Не то чтобы он проникся хоть каким-то умыслом госпожи. Но ее бурная деятельность, живость ее характера и оптимизм заставляли его смотреть на каждое ее дело чуть иначе. Будто через розовый флер, через тонкую кисею надежд на светлое будущее: она ведь верила, что оно достижимо еще при ее жизни, и ему было… неприятно разрушать эти ожидания. Однако его уверенность в том, что госпожа, как и многие юные идеалисты, все-таки не может выпить из одной чарки с прокаженными. Ее слова и дела полны возвышенных идеалов, но готова ли она последовать им до конца? Едва ли. Прошедшие восемь лет убедили его в самых чистых ее помыслах, но не более.
Окончательно встать на ее сторону Алукарду предстояло через два года.
— Это было спонтанное решение, — огрызался он в тот вечер. Госпожа ходила кругами у него по подвалу, прикуривала сигариллы одну от другой, грязно ругалась и запальчиво сорила своими изобретениями.
Во-первых, «квотированием», согласно которому вампирам ее Лондонского Домена надлежало избегать несанкционированных обращений по принципам «от женщины к мужчине» и «от мужчины к женщине». Во-вторых, пищевыми нормативами: нагрузка, которую выверяли теперь уже три человека из специального планово-экономического отдела, учитывала каждого из восьми тысяч обитающих на территории Лондона «зарегистрированных вампиров». Ну и в-третьих!..

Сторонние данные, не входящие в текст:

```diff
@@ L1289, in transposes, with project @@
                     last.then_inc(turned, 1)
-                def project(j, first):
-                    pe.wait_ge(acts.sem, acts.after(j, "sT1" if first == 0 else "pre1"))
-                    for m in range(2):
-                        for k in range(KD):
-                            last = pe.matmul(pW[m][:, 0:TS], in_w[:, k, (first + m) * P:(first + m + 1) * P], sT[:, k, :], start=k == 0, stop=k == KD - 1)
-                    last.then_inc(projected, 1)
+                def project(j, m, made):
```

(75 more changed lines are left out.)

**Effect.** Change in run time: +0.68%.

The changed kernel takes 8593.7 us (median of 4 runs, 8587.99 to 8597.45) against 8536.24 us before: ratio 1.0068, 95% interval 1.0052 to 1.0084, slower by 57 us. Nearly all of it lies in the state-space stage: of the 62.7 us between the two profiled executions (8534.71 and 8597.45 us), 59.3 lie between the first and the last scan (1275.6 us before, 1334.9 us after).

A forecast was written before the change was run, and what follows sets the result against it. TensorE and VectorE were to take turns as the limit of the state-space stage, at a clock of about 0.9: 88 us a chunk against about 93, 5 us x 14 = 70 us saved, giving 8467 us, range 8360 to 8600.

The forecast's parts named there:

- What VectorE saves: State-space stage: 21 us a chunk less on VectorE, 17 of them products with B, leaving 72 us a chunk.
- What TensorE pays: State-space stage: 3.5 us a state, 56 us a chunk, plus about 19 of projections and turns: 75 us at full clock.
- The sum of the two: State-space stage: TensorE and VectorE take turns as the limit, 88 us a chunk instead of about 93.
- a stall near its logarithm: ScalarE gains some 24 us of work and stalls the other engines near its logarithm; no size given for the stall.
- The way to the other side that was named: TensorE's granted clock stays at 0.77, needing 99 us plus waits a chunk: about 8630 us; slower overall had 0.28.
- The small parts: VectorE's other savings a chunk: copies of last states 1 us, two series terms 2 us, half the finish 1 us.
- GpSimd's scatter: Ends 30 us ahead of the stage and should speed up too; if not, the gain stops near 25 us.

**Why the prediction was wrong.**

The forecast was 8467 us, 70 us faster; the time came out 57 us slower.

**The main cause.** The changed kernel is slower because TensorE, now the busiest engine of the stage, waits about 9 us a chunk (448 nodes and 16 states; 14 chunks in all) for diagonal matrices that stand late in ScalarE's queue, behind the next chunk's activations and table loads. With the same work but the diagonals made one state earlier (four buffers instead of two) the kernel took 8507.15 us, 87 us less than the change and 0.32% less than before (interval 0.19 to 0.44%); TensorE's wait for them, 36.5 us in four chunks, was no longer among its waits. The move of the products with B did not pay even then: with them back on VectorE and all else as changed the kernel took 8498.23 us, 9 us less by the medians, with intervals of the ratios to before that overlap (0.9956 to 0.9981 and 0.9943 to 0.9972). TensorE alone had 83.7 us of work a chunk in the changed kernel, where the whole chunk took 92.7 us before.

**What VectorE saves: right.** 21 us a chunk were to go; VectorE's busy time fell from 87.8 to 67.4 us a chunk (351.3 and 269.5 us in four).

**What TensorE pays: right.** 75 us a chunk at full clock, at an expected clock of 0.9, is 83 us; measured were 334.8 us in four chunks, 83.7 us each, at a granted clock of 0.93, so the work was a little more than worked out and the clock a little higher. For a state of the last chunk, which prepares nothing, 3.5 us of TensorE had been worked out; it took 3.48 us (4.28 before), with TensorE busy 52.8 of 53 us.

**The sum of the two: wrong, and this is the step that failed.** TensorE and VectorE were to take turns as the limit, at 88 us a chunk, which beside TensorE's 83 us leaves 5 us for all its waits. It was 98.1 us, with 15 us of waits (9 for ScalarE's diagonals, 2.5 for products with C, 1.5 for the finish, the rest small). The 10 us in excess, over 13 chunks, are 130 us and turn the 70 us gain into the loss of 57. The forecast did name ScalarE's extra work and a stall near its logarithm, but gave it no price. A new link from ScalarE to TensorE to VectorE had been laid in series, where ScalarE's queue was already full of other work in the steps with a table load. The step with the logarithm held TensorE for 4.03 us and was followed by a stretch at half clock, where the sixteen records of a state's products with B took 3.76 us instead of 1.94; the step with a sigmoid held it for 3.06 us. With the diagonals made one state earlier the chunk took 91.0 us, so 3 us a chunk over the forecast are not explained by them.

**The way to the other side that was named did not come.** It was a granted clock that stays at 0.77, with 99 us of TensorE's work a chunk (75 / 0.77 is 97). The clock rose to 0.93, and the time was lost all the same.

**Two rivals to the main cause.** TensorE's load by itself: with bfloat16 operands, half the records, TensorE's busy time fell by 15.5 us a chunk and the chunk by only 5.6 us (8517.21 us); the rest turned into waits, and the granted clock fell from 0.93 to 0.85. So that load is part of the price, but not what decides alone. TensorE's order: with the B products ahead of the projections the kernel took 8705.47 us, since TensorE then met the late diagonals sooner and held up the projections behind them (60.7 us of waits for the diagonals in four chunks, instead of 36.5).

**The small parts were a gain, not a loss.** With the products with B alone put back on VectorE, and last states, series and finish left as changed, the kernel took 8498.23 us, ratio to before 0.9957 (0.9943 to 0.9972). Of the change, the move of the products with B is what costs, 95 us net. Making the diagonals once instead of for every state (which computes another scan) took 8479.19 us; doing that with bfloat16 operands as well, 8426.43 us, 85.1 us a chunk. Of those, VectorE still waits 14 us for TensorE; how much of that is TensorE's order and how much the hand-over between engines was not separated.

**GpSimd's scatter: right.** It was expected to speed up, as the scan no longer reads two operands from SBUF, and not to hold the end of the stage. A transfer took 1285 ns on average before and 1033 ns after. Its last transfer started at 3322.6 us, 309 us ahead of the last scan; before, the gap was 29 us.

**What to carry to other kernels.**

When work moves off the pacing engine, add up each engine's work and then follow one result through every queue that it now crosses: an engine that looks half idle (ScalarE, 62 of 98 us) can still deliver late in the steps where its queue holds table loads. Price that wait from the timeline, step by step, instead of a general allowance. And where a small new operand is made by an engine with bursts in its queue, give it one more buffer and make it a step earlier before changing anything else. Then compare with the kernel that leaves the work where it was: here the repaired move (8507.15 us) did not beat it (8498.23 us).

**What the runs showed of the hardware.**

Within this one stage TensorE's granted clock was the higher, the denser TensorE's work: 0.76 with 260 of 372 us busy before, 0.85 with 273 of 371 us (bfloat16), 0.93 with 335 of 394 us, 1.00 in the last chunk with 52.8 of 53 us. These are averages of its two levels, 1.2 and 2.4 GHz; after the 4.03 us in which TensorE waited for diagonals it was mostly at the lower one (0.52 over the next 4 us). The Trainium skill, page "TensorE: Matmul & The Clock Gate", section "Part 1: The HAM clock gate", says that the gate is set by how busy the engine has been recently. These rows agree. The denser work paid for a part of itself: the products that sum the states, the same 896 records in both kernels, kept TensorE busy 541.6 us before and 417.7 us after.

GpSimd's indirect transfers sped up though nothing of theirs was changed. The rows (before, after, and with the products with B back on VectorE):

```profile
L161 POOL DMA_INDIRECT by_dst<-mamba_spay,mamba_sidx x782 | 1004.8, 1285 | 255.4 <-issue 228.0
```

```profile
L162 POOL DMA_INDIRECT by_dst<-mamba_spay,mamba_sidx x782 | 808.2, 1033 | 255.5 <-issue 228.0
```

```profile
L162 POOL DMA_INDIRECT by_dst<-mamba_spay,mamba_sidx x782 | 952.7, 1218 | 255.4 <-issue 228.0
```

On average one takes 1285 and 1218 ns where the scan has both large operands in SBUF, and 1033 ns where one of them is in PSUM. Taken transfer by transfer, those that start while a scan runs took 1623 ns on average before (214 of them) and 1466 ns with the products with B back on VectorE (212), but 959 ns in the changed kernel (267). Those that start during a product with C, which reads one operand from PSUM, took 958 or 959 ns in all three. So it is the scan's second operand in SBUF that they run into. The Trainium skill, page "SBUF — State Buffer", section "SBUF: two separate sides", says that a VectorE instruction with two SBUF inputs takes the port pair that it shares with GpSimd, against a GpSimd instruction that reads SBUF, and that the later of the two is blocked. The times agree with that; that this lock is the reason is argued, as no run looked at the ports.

— Жестоко, — подтвердил Алукард ее слова, — а иначе ей предстояло погибнуть. Я предложил ей выбор, она распорядилась собой сама.
В некотором роде это выглядело данью той красивой и тонкой эпохе, когда юные и прелестные девушки целовали платки своих больных туберкулезом возлюбленных, чтобы поскорее воссоединиться с ними на том свете. У юной Виктории Серас возлюбленного не было, зато была стойкая «вторая» форма вампиризма. Она пережила обращение и теперь маялась в соседнем подвале, шипя на слишком для нее яркий свет десятиваттной лампочки.
— Она так решила, не я, — произнес он почти с вызовом. И вопросительно приподнял брови: много ли госпожа встречала таких вот «случаев»? Отказ от здоровья в пользу болезни? Ребенок, рожденный от Чумы, если пожелаете? Сможете теперь, госпожа?
Интегра бушевала еще долго, но ни слова упрека ни сказала в адрес самой девчонки. С некоторым изумлением Алукарду предстояло еще пронаблюдать за тем, как госпожа будет суетиться вокруг вчерашней полицейской, сироты и новоявленного сержанта организации «Хеллсинг». Поначалу заикающаяся от ужаса, к исходу второй недели пребывания под крылом леди Интегры она потихоньку осмелеет. Позволит себе дерзости и едкие замечания. Окончательно раскроется в новой своей ипостаси. И окажется у его госпожи на поруках. И если его куда сильнее занимали инстинкты, дремлющие в любом немертвом, кровожадность, которую он пытался выявить у нее всеми способами, ее возможная жестокость, злость и неудовлетворенность жизнью, что привела на темную сторону, госпожа, кажется, была увлечена совсем иными вопросами.
— Я бы вот ни за что не сказала, что мы с ней ровесницы, — задумчиво почесывала госпожа бровь. — Это я выгляжу такой старой?
— Это у нее слишком большие глаза, — проворчал в ответ Алукард. — Не все ли равно, сколько ей лет?
— Все равно, — философски согласилась с ним Интегра. — Но если мы ровесницы, может быть, у нас хоть какие-то общие интересы найдутся. Понятия не имею, как с ней заговаривать и как найти к ней подход. Ты ей вечернюю порцию альбумина дал? Она все еще пытается ужинать круассанами. Восхитительное упрямство.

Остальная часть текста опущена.